» **Exercise**: Below are the records; count how many of their lines hold the string "four" and give the number alone.

» **Dataset records**:
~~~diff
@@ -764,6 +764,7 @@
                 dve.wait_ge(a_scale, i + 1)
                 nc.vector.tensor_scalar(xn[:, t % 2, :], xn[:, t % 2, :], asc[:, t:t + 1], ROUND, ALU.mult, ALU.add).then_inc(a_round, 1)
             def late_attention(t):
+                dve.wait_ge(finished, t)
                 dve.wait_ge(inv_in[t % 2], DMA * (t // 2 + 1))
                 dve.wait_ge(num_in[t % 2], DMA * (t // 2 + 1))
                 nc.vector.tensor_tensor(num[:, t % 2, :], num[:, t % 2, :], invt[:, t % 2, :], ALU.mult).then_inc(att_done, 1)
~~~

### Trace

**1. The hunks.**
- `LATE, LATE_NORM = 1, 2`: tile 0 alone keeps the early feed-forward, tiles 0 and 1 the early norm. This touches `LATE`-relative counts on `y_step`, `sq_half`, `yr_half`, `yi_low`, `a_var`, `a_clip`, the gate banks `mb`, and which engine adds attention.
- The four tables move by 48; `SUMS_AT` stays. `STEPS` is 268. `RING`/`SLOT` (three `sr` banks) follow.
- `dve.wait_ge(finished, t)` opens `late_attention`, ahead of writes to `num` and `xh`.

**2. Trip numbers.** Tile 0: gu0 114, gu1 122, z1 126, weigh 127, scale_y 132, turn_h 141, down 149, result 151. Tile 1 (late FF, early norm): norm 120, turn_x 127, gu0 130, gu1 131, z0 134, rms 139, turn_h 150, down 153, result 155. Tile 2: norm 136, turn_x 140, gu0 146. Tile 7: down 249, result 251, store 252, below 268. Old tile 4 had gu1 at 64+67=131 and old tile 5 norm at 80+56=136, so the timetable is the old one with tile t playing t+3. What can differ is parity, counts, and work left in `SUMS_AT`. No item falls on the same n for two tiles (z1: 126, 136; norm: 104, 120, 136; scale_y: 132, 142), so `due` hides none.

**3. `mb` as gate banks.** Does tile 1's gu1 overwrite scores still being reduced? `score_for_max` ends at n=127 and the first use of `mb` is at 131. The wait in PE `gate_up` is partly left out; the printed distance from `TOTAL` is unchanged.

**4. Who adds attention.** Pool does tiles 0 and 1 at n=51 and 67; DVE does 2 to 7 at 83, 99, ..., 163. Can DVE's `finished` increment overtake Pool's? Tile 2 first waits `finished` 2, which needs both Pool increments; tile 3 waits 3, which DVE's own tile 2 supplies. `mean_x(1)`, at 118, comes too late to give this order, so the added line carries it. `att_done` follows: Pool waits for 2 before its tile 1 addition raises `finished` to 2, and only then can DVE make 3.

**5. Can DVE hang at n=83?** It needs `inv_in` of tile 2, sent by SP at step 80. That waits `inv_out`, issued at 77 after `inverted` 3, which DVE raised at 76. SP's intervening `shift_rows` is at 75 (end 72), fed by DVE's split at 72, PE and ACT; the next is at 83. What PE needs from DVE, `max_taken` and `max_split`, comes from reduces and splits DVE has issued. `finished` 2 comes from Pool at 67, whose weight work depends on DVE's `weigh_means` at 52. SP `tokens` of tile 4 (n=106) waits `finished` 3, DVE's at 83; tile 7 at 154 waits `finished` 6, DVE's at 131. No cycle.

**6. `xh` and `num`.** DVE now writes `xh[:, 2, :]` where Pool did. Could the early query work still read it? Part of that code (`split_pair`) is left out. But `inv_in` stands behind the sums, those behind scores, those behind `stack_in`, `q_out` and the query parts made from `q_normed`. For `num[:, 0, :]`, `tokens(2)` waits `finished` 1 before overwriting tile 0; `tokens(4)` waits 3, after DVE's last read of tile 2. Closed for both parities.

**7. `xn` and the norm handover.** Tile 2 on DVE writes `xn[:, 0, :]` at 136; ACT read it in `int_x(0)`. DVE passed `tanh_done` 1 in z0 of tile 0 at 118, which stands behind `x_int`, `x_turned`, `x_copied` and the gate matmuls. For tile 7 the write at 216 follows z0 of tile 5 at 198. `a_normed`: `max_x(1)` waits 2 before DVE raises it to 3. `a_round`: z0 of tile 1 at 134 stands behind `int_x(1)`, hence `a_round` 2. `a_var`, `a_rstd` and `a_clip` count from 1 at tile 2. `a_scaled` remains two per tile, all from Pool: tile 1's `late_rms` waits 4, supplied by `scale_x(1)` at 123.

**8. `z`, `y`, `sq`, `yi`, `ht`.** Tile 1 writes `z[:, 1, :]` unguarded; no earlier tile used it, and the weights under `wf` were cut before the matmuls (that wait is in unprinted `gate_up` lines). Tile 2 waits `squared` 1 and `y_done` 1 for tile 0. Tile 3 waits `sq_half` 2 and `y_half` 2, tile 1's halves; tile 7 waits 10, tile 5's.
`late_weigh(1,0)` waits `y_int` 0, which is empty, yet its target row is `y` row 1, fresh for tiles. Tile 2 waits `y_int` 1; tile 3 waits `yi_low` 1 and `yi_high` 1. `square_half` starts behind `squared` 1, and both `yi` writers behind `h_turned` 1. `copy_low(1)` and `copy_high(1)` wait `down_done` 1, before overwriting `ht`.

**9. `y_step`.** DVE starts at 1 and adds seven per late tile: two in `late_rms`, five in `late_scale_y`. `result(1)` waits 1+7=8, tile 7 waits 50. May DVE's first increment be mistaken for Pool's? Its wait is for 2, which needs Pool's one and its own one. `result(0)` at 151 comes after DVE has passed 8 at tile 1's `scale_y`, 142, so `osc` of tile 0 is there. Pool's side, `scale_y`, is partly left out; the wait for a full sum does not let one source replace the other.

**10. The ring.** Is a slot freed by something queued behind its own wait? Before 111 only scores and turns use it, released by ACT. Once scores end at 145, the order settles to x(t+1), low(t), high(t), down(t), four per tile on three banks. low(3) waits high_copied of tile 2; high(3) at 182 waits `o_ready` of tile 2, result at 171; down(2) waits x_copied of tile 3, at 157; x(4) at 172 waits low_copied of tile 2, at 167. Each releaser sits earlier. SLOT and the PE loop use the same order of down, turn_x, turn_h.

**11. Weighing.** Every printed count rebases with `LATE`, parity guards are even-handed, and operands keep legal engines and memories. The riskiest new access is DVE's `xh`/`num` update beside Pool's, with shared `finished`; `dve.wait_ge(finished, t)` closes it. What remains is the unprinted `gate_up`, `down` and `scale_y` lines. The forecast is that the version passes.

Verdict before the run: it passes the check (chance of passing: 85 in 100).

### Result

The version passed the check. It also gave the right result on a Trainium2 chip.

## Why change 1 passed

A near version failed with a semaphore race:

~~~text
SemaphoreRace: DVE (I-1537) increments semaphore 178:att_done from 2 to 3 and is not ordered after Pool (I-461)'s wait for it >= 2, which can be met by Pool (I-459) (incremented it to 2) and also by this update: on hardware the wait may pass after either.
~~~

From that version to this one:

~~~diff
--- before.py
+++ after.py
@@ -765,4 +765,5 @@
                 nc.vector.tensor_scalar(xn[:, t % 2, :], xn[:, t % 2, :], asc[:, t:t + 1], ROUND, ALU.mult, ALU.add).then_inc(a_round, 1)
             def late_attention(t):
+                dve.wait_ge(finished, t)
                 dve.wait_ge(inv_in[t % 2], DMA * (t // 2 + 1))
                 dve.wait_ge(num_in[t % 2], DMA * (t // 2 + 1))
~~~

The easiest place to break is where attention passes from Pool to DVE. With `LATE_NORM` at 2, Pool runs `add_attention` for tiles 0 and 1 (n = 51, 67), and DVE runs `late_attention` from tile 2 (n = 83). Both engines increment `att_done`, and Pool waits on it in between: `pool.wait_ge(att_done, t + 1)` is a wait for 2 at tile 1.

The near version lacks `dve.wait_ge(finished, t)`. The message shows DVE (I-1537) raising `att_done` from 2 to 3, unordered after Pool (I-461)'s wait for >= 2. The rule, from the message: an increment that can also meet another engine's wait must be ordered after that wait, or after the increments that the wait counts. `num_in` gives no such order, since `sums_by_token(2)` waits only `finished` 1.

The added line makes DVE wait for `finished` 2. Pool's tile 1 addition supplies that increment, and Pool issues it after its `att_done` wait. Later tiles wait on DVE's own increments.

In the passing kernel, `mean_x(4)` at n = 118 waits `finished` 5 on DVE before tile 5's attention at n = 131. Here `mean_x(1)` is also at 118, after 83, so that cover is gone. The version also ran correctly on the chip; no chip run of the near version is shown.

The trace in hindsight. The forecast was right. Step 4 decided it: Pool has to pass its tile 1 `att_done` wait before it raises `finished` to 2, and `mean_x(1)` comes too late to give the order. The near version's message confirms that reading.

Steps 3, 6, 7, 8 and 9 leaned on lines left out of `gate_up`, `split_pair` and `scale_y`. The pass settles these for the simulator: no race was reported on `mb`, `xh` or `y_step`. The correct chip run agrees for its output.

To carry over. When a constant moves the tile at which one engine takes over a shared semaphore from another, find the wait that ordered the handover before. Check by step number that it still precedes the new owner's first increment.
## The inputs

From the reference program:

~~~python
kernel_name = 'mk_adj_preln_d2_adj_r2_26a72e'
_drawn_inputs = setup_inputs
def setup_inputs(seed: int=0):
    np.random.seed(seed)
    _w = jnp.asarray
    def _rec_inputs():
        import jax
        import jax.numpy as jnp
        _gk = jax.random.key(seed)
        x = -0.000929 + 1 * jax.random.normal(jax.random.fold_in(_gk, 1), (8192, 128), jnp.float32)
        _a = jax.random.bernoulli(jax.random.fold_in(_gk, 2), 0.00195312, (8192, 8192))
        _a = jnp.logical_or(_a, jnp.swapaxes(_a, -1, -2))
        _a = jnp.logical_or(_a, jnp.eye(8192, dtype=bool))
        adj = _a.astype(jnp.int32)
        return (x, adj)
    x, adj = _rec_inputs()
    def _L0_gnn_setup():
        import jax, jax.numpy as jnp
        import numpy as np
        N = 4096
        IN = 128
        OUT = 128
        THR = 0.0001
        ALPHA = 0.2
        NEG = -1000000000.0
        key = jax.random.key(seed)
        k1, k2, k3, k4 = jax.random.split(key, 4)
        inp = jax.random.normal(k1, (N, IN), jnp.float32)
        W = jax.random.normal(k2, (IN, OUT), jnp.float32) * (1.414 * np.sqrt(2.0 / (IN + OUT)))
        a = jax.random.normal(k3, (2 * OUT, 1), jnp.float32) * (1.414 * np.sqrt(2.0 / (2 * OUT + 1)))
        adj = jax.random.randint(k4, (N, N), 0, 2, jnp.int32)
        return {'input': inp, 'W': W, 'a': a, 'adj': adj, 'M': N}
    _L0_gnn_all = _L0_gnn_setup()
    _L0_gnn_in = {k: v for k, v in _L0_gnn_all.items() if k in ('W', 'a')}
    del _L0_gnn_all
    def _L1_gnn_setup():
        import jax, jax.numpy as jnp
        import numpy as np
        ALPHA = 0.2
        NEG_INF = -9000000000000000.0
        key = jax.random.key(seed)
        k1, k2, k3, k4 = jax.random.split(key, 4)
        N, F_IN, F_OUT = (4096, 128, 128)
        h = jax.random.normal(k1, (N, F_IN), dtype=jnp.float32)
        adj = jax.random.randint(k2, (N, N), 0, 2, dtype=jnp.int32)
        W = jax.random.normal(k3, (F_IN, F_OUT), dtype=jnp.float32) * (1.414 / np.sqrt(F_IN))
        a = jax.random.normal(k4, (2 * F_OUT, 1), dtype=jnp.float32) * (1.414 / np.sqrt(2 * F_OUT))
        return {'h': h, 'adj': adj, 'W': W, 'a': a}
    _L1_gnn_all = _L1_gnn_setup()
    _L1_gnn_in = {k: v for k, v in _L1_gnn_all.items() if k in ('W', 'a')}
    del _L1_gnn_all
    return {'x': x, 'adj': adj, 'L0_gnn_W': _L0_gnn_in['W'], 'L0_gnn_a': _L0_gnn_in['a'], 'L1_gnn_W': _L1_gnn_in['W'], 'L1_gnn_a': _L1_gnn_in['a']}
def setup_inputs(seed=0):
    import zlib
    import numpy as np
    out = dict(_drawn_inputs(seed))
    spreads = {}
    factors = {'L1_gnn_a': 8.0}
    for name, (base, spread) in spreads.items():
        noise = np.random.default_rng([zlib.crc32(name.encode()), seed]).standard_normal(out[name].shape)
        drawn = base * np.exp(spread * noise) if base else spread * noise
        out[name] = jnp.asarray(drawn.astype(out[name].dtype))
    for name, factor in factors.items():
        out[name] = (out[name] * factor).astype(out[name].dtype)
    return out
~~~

» **Exercise answer**: 2